Summary: A protein called Tmep appears to control neuron excitability by altering the behavior of an ion channel, impacting the likelihood of whether that neuron will fire.
Source: University of Arizona
In many cases of epilepsy—a disorder that disrupts the normal pattern of electrical activity in the brain and often results in seizures—the underlying cause is unknown, according to the National Institute of Neurological Disorders and Stroke.
Researchers at the University of Arizona might have found an explanation for some forms of epilepsy. Their results are published in Molecular Neurobiology.
The researchers studied a gene in mice that influences the formation and function of connections between muscle and motor neurons, which control bodily movement.
They discovered that when a protein called TMEM184B, which is found on cell membranes of neurons, isn’t present, neurons appeared damaged and fired too often, said lead study author Tiffany Cho, who was a research technician in the UArizona Bhattacharya Lab when the research was conducted. Cho will start as a medical student at Liberty University Medical School in Virginia in the fall.
The researchers wondered how the seemingly damaged neurons might affect the ability of the neuron to fire the muscles properly. So, Cho and her co-authors next investigated the corresponding protein, called Tmep, in fruit flies, which are easier to study at the cellular level.
“What we found in the fruit flies was that the neurons seem to overreact to an individual stimulus,” said study-coauthor Martha Bhattacharya, an assistant professor in the Department of Neuroscience and director of the Bhattacharya Lab, which explores early stages of deterioration of brain cell health in neurodegenerative diseases.
This suggests that Tmep—and TMEM184B by extension—are responsible for controlling excitability of neurons.

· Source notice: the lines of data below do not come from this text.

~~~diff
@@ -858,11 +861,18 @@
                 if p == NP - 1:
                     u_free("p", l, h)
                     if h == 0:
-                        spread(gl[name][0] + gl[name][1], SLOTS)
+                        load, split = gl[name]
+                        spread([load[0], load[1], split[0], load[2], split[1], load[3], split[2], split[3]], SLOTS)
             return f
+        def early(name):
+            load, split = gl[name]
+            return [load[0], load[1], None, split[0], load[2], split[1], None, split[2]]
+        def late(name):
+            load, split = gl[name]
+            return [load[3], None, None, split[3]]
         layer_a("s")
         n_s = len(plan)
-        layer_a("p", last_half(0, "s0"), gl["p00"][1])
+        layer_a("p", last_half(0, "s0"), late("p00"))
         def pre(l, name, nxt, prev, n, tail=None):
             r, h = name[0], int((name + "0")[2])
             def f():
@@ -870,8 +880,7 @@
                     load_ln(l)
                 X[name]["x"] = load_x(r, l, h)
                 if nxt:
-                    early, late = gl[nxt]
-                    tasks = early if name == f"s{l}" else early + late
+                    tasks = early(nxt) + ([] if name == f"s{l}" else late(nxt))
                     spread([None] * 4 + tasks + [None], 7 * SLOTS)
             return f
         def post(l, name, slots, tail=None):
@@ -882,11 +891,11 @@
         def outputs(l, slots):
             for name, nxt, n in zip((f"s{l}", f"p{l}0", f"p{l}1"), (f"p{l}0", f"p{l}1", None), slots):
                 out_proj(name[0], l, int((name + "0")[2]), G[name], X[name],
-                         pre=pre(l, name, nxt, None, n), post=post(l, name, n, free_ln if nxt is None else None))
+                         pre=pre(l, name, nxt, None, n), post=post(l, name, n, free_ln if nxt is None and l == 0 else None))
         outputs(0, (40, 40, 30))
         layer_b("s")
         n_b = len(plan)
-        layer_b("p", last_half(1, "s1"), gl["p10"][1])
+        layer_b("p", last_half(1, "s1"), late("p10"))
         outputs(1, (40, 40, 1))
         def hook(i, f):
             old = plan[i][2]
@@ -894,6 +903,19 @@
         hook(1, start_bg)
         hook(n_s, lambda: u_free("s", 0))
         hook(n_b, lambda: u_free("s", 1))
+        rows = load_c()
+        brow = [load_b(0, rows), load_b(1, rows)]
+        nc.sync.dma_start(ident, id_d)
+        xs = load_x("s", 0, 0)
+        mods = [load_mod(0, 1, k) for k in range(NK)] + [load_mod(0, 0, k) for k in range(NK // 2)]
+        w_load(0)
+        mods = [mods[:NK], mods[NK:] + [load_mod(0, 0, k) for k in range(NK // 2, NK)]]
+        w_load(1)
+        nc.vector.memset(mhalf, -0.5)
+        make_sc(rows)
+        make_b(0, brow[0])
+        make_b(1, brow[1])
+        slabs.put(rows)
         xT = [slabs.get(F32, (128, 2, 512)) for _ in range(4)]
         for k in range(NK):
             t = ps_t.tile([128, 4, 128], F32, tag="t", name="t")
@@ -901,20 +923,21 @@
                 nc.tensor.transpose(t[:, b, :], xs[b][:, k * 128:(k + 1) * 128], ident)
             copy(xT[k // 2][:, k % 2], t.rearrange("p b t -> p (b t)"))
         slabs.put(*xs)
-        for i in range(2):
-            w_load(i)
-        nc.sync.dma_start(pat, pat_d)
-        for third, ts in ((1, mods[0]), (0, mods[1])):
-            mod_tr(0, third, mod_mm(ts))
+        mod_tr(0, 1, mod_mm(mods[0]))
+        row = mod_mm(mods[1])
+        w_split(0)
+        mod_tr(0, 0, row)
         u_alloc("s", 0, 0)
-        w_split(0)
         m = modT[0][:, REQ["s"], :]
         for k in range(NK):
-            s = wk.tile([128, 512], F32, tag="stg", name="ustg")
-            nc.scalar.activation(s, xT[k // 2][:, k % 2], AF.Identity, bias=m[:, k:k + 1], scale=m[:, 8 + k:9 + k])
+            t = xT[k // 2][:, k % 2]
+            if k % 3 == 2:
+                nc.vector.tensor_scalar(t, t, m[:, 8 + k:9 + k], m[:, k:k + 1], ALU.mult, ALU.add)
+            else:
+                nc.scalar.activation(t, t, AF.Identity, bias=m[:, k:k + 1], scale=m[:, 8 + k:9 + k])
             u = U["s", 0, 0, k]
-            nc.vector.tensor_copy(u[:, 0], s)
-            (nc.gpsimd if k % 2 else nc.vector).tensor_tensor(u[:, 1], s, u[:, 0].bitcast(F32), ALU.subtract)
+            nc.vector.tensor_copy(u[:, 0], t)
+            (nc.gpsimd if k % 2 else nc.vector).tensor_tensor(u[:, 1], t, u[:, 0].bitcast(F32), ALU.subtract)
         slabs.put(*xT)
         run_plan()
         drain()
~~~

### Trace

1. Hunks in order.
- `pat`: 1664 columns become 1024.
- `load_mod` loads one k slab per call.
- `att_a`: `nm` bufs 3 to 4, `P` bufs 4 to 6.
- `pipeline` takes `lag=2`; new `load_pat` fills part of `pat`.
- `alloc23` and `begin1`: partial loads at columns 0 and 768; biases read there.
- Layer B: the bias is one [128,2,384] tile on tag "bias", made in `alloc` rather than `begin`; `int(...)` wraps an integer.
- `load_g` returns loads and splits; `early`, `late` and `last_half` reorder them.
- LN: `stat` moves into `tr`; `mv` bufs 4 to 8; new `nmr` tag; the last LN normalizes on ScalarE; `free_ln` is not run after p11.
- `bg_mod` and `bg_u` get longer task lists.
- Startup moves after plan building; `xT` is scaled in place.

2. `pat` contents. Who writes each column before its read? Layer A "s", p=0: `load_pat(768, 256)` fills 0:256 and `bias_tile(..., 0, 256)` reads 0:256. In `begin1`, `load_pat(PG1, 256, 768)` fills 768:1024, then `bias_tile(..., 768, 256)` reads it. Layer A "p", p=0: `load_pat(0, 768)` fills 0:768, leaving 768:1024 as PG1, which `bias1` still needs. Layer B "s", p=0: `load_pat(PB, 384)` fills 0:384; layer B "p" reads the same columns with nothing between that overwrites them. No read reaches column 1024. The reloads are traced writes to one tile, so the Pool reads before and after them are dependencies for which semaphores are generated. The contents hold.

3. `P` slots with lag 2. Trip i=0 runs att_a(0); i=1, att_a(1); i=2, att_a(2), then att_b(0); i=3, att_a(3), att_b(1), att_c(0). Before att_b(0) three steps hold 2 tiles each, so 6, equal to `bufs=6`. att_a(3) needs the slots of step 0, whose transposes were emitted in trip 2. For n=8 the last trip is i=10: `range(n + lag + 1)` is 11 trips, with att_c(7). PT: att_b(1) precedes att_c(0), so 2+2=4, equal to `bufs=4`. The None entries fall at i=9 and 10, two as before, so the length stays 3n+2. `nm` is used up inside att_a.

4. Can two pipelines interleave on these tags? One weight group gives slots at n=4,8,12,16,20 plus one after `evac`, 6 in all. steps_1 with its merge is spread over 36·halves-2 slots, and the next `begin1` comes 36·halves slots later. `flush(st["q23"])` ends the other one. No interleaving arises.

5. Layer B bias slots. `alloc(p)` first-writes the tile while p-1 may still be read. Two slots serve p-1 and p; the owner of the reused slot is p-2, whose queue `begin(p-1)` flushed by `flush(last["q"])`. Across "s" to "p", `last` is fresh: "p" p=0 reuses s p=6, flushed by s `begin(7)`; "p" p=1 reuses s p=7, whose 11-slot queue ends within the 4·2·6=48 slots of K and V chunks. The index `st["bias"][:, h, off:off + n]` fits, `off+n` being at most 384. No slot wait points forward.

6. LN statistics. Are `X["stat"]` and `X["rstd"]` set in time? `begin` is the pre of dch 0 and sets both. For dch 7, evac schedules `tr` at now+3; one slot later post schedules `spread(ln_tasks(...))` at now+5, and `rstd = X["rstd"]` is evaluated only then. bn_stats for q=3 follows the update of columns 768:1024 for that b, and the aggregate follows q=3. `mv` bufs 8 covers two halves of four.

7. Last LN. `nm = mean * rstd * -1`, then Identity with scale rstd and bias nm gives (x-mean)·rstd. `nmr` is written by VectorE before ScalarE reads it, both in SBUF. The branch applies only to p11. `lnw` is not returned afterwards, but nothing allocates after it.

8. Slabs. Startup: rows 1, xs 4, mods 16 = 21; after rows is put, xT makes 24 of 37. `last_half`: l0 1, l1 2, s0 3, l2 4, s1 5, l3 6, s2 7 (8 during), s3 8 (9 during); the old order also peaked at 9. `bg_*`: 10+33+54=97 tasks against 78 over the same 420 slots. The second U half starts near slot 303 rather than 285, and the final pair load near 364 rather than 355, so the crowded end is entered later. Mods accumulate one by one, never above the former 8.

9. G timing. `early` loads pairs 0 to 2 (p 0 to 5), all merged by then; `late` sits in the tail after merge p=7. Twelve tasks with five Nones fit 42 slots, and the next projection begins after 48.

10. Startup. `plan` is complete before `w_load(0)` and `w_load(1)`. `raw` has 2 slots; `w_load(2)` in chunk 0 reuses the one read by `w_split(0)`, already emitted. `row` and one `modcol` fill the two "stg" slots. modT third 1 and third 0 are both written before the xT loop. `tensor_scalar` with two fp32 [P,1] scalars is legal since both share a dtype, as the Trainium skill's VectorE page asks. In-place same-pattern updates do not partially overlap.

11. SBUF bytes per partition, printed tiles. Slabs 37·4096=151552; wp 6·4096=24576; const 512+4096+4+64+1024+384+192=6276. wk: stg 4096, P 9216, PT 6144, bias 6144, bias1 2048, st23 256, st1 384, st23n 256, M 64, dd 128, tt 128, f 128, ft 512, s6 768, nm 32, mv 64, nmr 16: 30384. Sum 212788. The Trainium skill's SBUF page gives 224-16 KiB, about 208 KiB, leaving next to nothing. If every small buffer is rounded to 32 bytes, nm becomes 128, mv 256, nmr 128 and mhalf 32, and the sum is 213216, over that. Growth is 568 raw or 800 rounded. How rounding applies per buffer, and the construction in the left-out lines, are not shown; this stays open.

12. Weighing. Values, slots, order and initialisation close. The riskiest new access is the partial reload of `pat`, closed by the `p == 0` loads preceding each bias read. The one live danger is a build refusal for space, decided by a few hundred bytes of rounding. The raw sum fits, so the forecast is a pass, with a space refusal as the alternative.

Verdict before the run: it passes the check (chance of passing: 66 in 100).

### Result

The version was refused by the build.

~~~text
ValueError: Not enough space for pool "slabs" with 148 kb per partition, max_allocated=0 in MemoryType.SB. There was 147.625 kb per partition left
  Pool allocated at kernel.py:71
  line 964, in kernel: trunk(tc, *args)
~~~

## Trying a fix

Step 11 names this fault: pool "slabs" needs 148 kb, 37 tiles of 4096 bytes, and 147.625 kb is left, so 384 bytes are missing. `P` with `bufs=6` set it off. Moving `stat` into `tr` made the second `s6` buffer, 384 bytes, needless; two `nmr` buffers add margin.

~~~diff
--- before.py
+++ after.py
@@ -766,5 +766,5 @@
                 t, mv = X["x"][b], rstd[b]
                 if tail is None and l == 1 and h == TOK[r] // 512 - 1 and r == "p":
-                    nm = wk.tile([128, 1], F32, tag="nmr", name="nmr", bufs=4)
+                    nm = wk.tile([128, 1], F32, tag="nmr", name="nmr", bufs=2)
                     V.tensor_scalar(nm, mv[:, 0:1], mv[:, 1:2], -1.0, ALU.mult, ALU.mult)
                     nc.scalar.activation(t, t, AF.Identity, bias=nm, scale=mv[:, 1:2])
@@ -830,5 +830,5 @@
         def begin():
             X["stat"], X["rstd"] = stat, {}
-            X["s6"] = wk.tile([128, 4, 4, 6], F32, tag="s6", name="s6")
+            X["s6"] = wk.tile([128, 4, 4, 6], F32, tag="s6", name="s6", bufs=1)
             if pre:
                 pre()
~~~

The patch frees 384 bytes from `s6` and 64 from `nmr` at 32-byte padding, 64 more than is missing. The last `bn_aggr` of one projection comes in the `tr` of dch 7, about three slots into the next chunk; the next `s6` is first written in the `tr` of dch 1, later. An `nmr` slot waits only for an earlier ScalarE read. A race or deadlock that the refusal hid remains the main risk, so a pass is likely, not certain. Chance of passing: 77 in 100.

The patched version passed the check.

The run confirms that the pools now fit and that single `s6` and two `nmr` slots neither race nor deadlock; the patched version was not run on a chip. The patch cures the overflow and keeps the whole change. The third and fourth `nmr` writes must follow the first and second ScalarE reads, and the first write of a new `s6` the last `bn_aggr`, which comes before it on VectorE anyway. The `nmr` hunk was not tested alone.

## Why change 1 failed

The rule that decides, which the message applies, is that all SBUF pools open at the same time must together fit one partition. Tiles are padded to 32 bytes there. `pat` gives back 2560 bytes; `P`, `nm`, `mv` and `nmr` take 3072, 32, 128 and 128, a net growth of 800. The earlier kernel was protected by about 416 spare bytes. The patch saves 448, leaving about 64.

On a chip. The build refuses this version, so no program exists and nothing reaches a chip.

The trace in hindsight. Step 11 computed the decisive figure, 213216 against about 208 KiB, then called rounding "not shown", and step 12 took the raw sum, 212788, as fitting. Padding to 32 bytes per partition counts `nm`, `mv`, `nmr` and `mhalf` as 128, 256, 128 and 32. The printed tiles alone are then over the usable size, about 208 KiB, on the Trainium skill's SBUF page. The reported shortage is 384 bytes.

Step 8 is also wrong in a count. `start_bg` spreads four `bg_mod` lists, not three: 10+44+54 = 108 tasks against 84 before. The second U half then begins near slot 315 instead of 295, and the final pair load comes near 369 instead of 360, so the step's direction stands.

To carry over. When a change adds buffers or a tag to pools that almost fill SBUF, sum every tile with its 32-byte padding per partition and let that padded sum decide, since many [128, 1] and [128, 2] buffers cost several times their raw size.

“This is related to what happens to patients with epilepsy, so we think we may have identified a gene involved in some forms of epilepsy that don’t have another explanation,” Bhattacharya said.
The researchers think that Tmep may alter the behavior of ion channels, which control the amount of calcium in the cell, and therefore the likelihood that the neuron will fire.
“When we saw cellular changes in the fruit flies, it really made us think about whether this was also controlling balance of ions, for example charged particles such as calcium in neurons because that’s a common thing that happens with epilepsy. No one had looked at whether this protein controls ion levels until this paper,” Bhattacharya said.
Bhattacharya has also connected with clinicians who have done gene sequencing of alterations of the TMEM184B protein in humans.
“One of the things we’d like to figure out is if those mutations, especially the ones in which the patients have epilepsy or something related, cause this overexcitability that we see,” Bhattacharya said.
“We can do that in the fruit fly model because we have ways of measuring electrical activity, and that’s something we did in the paper. What we’re trying to do is put those human mutations into the fly genome and see if they cause the same changes in the excitability of the neurons. And if they do that, then we want to know why.”
The researchers also noticed that the fly larvae without Tmep moved much more slowly than other flies when crawling across a plate. As a result, they are curious to see if the protein might also play a role in other neuromuscular diseases—such as amyotrophic lateral sclerosis, or ALS—in addition to disorders like epilepsy.
The Putative Drosophila TMEM184B Ortholog Tmep Ensures Proper Locomotion by Restraining Ectopic Firing at the Neuromuscular Junction
TMEM184B is a putative seven-pass membrane protein that promotes axon degeneration after injury. TMEM184B mutation causes aberrant neuromuscular architecture and sensory and motor behavioral defects in mice. The mechanism through which TMEM184B causes neuromuscular defects is unknown.
We employed Drosophila melanogaster to investigate the function of the closely related gene, Tmep (CG12004), at the neuromuscular junction. We show that Tmep is required for full adult viability and efficient larval locomotion. Tmep mutant larvae have a reduced body contraction rate compared to controls, with stronger deficits in females.
In recordings from body wall muscles, Tmep mutants show substantial hyperexcitability, with many postsynaptic potentials fired in response to a single stimulation, consistent with a role for Tmep in restraining synaptic excitability.
Additional branches and satellite boutons at Tmep mutant neuromuscular junctions are consistent with an activity-dependent synaptic overgrowth. Tmep is expressed in endosomes and synaptic vesicles within motor neurons, suggesting a possible role in synaptic membrane trafficking.
Using RNAi knockdown, we show that Tmep is required in motor neurons for proper larval locomotion and excitability, and that its reduction increases levels of presynaptic calcium. Locomotor defects can be rescued by presynaptic knockdown of endoplasmic reticulum calcium channels or by reducing evoked release probability, further suggesting that excess synaptic activity drives behavioral deficiencies.
Our work establishes a critical function for Tmep in the regulation of synaptic transmission and locomotor behavior.